Figure 6. Phenotypes and sequence analysis of the spontaneously occurring nm2798 mutation

(A) The nm2798 mutation acts semi-dominantly to influence coat color, as shown here in a comparison of a heterozygote (front) and homozygote (back). (B) Healthy iris of a young nm2798 homozygote. (C) Aged nm2798 homozygote showing dispersed pigment across the surface of the iris and (D) mild transillumination defects spread across the iris. (E) Higher magnification view with a narrower slit of illumination showing the same iris as in panels C,D. The discretely rounded appearance of the dispersed pigment along the iris surface (three examples marked with open white arrows, several others in field unmarked) indicates that it is likely present within phagocytic clump cells.
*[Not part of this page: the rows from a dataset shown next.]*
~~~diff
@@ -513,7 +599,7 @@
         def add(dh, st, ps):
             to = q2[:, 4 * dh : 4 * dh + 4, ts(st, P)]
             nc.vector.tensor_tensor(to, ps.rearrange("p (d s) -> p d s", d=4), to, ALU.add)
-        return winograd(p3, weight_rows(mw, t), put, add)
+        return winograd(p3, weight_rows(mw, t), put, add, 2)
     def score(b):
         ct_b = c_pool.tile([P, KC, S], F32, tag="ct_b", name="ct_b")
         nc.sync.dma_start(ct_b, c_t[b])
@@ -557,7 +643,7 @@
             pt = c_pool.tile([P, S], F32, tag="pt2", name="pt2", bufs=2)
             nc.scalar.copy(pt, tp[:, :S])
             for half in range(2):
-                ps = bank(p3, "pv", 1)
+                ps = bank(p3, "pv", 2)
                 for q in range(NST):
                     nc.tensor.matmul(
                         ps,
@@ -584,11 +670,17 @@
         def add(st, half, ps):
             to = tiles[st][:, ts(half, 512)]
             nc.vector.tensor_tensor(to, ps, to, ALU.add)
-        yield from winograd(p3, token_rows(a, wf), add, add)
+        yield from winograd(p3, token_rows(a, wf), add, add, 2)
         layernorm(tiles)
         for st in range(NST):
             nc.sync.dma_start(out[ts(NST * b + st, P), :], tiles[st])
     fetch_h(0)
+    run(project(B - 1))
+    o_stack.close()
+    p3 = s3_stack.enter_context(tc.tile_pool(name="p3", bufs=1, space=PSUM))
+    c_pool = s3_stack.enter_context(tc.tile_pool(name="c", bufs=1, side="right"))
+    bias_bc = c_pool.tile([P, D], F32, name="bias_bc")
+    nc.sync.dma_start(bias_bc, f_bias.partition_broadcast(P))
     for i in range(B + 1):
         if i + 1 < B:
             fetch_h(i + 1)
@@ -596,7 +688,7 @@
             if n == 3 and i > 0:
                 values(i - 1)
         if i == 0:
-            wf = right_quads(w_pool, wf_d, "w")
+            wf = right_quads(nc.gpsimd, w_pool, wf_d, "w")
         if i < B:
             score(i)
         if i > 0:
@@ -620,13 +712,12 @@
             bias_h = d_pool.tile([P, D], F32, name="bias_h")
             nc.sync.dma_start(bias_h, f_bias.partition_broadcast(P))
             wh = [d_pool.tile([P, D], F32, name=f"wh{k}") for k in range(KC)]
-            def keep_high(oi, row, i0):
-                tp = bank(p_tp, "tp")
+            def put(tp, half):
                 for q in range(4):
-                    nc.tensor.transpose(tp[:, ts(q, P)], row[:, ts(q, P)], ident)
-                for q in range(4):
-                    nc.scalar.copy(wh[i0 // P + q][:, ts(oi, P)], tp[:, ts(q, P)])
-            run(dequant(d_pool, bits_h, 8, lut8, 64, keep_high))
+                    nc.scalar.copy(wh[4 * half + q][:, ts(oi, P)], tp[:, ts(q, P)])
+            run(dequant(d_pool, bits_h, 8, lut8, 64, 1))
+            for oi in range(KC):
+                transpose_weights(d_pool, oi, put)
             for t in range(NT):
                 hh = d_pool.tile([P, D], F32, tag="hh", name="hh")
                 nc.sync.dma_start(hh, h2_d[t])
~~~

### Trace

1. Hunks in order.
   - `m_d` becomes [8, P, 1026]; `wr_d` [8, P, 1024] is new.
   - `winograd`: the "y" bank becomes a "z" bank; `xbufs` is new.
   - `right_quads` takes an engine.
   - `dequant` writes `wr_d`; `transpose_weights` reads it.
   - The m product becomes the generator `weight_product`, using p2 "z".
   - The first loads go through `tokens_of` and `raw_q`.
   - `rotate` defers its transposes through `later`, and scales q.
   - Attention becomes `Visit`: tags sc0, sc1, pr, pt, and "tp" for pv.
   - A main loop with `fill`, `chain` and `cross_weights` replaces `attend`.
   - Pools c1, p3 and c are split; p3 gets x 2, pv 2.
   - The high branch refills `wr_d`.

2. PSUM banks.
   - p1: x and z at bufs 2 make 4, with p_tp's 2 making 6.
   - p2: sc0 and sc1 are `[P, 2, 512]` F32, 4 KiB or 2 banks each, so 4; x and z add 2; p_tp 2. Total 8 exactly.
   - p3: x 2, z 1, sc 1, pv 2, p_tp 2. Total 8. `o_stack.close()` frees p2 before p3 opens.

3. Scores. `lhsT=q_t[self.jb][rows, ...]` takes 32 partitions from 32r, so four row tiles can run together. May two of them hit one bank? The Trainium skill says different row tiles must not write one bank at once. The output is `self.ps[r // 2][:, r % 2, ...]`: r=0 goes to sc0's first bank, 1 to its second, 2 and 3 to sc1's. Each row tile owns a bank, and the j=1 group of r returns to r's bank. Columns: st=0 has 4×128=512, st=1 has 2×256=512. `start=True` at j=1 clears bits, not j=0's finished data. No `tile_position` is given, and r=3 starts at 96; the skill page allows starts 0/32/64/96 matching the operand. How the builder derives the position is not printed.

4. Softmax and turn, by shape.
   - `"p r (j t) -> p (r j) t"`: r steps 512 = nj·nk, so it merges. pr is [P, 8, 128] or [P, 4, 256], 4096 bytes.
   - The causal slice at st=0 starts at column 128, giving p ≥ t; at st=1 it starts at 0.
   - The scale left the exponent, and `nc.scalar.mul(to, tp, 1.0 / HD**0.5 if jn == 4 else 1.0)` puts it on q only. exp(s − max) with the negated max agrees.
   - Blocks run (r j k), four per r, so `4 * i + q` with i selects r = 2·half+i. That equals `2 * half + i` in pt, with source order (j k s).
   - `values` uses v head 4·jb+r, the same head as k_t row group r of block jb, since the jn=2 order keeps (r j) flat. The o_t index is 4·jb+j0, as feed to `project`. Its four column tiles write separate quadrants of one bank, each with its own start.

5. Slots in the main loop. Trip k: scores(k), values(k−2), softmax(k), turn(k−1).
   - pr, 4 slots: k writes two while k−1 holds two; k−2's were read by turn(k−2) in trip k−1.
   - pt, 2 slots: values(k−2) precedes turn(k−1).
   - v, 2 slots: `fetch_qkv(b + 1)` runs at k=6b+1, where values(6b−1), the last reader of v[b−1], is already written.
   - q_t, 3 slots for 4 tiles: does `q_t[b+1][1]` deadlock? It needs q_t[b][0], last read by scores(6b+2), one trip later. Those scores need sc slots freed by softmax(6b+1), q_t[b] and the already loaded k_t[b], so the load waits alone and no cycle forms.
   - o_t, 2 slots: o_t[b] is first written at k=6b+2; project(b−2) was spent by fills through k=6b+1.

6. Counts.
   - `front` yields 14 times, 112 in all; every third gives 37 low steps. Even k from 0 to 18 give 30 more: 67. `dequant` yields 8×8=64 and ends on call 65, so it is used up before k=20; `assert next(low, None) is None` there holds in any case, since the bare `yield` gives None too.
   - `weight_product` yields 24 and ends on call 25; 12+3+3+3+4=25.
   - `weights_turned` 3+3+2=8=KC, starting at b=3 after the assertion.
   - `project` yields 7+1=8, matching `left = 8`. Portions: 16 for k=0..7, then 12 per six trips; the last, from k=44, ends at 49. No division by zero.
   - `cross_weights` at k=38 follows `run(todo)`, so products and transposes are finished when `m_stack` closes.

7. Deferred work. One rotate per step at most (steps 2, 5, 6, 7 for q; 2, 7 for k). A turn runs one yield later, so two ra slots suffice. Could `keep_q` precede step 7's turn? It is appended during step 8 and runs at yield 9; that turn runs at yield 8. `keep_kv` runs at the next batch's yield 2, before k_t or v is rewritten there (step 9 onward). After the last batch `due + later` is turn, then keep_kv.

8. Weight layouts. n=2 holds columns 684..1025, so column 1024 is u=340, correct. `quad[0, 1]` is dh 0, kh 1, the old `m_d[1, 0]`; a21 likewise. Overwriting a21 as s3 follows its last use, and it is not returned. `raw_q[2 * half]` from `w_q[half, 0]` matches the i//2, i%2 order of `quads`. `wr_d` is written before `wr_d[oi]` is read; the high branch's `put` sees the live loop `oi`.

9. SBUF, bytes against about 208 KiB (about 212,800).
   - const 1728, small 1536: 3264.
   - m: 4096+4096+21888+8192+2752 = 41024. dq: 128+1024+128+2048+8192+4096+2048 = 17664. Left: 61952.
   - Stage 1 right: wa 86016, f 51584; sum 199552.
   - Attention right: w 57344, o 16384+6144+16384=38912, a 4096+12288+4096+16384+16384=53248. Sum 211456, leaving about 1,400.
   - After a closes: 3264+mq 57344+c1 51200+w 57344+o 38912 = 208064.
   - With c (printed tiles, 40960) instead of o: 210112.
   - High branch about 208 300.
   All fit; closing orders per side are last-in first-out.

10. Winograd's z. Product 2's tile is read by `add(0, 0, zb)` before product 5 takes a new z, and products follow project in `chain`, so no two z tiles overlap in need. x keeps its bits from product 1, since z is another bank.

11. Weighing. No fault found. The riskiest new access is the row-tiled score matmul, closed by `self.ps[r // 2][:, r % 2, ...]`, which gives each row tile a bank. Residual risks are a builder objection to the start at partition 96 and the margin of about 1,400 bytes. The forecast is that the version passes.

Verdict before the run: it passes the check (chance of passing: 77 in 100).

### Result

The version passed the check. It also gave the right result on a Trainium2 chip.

Pigment is also accumulating inferiorly (solid black arrow). (F) Sequence comparison of wild-type (B6) versus mutant (nm2798) alleles. A single base pair substitution within exon 8 of the Dct gene results in a mis-sense mutation changing a glycine to arginine (asterisk). The base pair and amino acid changes are both identical to previously described slaty light mutation. The change occurs within the predicted transmembrane spanning domain (TM). Other motifs of the DCT protein include a signal sequence (SS); cysteine rich domains (CYS-rich); and metal-binding motifs (MeA, MeB).